• [Exercise prompt]:
Print each record below character for character.

Source data

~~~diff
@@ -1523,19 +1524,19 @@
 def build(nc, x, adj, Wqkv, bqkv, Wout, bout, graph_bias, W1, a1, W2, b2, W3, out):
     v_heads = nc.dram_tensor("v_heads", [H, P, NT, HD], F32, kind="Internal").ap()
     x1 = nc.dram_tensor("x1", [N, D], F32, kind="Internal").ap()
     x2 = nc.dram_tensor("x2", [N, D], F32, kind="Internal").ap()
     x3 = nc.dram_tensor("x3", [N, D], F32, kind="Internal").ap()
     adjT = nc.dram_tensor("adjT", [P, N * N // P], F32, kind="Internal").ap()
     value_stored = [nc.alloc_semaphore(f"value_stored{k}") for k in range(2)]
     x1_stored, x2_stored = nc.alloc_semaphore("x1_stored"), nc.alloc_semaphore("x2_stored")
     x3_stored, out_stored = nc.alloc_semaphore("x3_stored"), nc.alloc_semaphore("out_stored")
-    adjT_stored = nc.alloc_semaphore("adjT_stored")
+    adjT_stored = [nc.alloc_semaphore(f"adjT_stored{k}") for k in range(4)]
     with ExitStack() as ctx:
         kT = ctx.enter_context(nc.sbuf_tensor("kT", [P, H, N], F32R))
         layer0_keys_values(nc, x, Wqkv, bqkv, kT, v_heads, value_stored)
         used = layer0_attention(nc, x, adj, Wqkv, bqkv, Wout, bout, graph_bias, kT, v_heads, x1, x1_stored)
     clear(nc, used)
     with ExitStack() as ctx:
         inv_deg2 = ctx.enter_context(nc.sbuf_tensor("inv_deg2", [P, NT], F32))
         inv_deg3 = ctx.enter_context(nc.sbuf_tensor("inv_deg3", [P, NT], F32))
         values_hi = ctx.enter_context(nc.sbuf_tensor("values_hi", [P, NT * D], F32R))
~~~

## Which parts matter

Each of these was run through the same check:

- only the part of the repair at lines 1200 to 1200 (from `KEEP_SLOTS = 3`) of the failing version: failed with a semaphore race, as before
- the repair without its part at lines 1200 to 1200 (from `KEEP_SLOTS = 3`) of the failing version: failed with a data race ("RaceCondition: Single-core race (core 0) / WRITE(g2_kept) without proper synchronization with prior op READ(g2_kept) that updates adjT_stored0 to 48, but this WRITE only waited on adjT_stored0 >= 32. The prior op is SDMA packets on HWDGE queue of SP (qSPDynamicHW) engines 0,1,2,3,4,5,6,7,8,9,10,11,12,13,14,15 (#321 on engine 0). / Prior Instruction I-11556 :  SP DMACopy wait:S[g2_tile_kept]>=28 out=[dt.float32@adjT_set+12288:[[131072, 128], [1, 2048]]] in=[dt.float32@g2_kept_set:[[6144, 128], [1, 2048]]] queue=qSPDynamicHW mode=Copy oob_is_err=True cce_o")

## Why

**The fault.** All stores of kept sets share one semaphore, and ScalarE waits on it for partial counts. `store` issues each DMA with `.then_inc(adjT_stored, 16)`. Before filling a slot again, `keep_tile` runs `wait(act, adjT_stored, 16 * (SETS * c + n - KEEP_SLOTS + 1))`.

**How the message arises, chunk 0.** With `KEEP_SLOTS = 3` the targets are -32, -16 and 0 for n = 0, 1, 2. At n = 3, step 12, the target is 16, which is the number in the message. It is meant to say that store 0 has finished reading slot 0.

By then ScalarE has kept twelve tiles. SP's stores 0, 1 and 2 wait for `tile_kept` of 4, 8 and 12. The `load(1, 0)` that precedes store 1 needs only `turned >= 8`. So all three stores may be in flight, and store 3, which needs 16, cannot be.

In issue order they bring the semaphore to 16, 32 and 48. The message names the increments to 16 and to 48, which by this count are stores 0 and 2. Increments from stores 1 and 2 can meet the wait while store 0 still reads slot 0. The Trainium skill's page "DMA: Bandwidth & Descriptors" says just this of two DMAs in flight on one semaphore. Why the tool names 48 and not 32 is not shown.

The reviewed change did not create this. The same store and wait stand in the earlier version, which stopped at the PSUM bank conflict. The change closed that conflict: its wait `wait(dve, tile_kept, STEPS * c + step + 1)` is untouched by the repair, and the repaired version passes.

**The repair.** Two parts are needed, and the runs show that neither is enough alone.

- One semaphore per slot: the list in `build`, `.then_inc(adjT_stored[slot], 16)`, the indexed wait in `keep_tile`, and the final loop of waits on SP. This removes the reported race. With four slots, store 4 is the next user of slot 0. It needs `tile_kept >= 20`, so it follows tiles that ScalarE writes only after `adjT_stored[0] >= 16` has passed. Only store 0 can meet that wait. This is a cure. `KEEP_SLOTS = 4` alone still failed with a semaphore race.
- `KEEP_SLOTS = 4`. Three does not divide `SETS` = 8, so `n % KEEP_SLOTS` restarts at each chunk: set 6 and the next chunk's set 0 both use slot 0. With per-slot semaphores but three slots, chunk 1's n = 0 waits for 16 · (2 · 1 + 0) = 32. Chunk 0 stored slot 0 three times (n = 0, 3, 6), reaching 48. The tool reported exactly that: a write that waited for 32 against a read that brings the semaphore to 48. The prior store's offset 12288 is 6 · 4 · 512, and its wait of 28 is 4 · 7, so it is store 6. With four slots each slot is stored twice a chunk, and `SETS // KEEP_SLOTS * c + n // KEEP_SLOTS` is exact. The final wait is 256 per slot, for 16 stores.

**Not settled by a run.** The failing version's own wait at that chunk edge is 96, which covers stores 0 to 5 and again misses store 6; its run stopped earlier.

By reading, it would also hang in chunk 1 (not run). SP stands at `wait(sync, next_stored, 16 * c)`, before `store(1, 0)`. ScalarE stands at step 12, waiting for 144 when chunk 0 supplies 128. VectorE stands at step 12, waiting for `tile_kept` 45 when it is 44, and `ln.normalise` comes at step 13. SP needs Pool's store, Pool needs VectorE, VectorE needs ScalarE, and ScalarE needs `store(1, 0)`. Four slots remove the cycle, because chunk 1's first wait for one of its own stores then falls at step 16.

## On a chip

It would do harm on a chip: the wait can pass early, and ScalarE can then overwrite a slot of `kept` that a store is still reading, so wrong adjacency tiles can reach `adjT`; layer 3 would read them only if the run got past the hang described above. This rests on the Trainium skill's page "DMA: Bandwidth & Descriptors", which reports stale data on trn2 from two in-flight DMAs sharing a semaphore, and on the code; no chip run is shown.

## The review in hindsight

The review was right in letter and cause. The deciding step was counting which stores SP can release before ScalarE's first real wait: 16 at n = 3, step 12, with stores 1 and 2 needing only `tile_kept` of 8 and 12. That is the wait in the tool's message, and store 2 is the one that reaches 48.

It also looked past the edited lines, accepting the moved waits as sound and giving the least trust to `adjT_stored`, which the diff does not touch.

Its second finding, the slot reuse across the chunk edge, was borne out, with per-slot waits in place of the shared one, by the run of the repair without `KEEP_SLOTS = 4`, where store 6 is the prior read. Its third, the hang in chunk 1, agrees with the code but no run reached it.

• [Solution to the problem]:
~~~diff
@@ -1523,19 +1524,19 @@
 def build(nc, x, adj, Wqkv, bqkv, Wout, bout, graph_bias, W1, a1, W2, b2, W3, out):
     v_heads = nc.dram_tensor("v_heads", [H, P, NT, HD], F32, kind="Internal").ap()
     x1 = nc.dram_tensor("x1", [N, D], F32, kind="Internal").ap()
     x2 = nc.dram_tensor("x2", [N, D], F32, kind="Internal").ap()
     x3 = nc.dram_tensor("x3", [N, D], F32, kind="Internal").ap()
     adjT = nc.dram_tensor("adjT", [P, N * N // P], F32, kind="Internal").ap()
     value_stored = [nc.alloc_semaphore(f"value_stored{k}") for k in range(2)]
     x1_stored, x2_stored = nc.alloc_semaphore("x1_stored"), nc.alloc_semaphore("x2_stored")
     x3_stored, out_stored = nc.alloc_semaphore("x3_stored"), nc.alloc_semaphore("out_stored")
-    adjT_stored = nc.alloc_semaphore("adjT_stored")
+    adjT_stored = [nc.alloc_semaphore(f"adjT_stored{k}") for k in range(4)]
     with ExitStack() as ctx:
         kT = ctx.enter_context(nc.sbuf_tensor("kT", [P, H, N], F32R))
         layer0_keys_values(nc, x, Wqkv, bqkv, kT, v_heads, value_stored)
         used = layer0_attention(nc, x, adj, Wqkv, bqkv, Wout, bout, graph_bias, kT, v_heads, x1, x1_stored)
     clear(nc, used)
     with ExitStack() as ctx:
         inv_deg2 = ctx.enter_context(nc.sbuf_tensor("inv_deg2", [P, NT], F32))
         inv_deg3 = ctx.enter_context(nc.sbuf_tensor("inv_deg3", [P, NT], F32))
         values_hi = ctx.enter_context(nc.sbuf_tensor("values_hi", [P, NT * D], F32R))
~~~

## Which parts matter

Each of these was run through the same check:

- only the part of the repair at lines 1200 to 1200 (from `KEEP_SLOTS = 3`) of the failing version: failed with a semaphore race, as before
- the repair without its part at lines 1200 to 1200 (from `KEEP_SLOTS = 3`) of the failing version: failed with a data race ("RaceCondition: Single-core race (core 0) / WRITE(g2_kept) without proper synchronization with prior op READ(g2_kept) that updates adjT_stored0 to 48, but this WRITE only waited on adjT_stored0 >= 32. The prior op is SDMA packets on HWDGE queue of SP (qSPDynamicHW) engines 0,1,2,3,4,5,6,7,8,9,10,11,12,13,14,15 (#321 on engine 0). / Prior Instruction I-11556 :  SP DMACopy wait:S[g2_tile_kept]>=28 out=[dt.float32@adjT_set+12288:[[131072, 128], [1, 2048]]] in=[dt.float32@g2_kept_set:[[6144, 128], [1, 2048]]] queue=qSPDynamicHW mode=Copy oob_is_err=True cce_o")

## Why

**The fault.** All stores of kept sets share one semaphore, and ScalarE waits on it for partial counts. `store` issues each DMA with `.then_inc(adjT_stored, 16)`. Before filling a slot again, `keep_tile` runs `wait(act, adjT_stored, 16 * (SETS * c + n - KEEP_SLOTS + 1))`.

**How the message arises, chunk 0.** With `KEEP_SLOTS = 3` the targets are -32, -16 and 0 for n = 0, 1, 2. At n = 3, step 12, the target is 16, which is the number in the message. It is meant to say that store 0 has finished reading slot 0.

By then ScalarE has kept twelve tiles. SP's stores 0, 1 and 2 wait for `tile_kept` of 4, 8 and 12. The `load(1, 0)` that precedes store 1 needs only `turned >= 8`. So all three stores may be in flight, and store 3, which needs 16, cannot be.

In issue order they bring the semaphore to 16, 32 and 48. The message names the increments to 16 and to 48, which by this count are stores 0 and 2. Increments from stores 1 and 2 can meet the wait while store 0 still reads slot 0. The Trainium skill's page "DMA: Bandwidth & Descriptors" says just this of two DMAs in flight on one semaphore. Why the tool names 48 and not 32 is not shown.

The reviewed change did not create this. The same store and wait stand in the earlier version, which stopped at the PSUM bank conflict. The change closed that conflict: its wait `wait(dve, tile_kept, STEPS * c + step + 1)` is untouched by the repair, and the repaired version passes.

**The repair.** Two parts are needed, and the runs show that neither is enough alone.

- One semaphore per slot: the list in `build`, `.then_inc(adjT_stored[slot], 16)`, the indexed wait in `keep_tile`, and the final loop of waits on SP. This removes the reported race. With four slots, store 4 is the next user of slot 0. It needs `tile_kept >= 20`, so it follows tiles that ScalarE writes only after `adjT_stored[0] >= 16` has passed. Only store 0 can meet that wait. This is a cure. `KEEP_SLOTS = 4` alone still failed with a semaphore race.
- `KEEP_SLOTS = 4`. Three does not divide `SETS` = 8, so `n % KEEP_SLOTS` restarts at each chunk: set 6 and the next chunk's set 0 both use slot 0. With per-slot semaphores but three slots, chunk 1's n = 0 waits for 16 · (2 · 1 + 0) = 32. Chunk 0 stored slot 0 three times (n = 0, 3, 6), reaching 48. The tool reported exactly that: a write that waited for 32 against a read that brings the semaphore to 48. The prior store's offset 12288 is 6 · 4 · 512, and its wait of 28 is 4 · 7, so it is store 6. With four slots each slot is stored twice a chunk, and `SETS // KEEP_SLOTS * c + n // KEEP_SLOTS` is exact. The final wait is 256 per slot, for 16 stores.

**Not settled by a run.** The failing version's own wait at that chunk edge is 96, which covers stores 0 to 5 and again misses store 6; its run stopped earlier.

By reading, it would also hang in chunk 1 (not run). SP stands at `wait(sync, next_stored, 16 * c)`, before `store(1, 0)`. ScalarE stands at step 12, waiting for 144 when chunk 0 supplies 128. VectorE stands at step 12, waiting for `tile_kept` 45 when it is 44, and `ln.normalise` comes at step 13. SP needs Pool's store, Pool needs VectorE, VectorE needs ScalarE, and ScalarE needs `store(1, 0)`. Four slots remove the cycle, because chunk 1's first wait for one of its own stores then falls at step 16.

## On a chip

It would do harm on a chip: the wait can pass early, and ScalarE can then overwrite a slot of `kept` that a store is still reading, so wrong adjacency tiles can reach `adjT`; layer 3 would read them only if the run got past the hang described above. This rests on the Trainium skill's page "DMA: Bandwidth & Descriptors", which reports stale data on trn2 from two in-flight DMAs sharing a semaphore, and on the code; no chip run is shown.

## The review in hindsight

The review was right in letter and cause. The deciding step was counting which stores SP can release before ScalarE's first real wait: 16 at n = 3, step 12, with stores 1 and 2 needing only `tile_kept` of 8 and 12. That is the wait in the tool's message, and store 2 is the one that reaches 48.

It also looked past the edited lines, accepting the moved waits as sound and giving the least trust to `adjT_stored`, which the diff does not touch.

Its second finding, the slot reuse across the chunk edge, was borne out, with per-slot waits in place of the shared one, by the run of the repair without `KEEP_SLOTS = 4`, where store 6 is the prior read. Its third, the hang in chunk 1, agrees with the code but no run reached it.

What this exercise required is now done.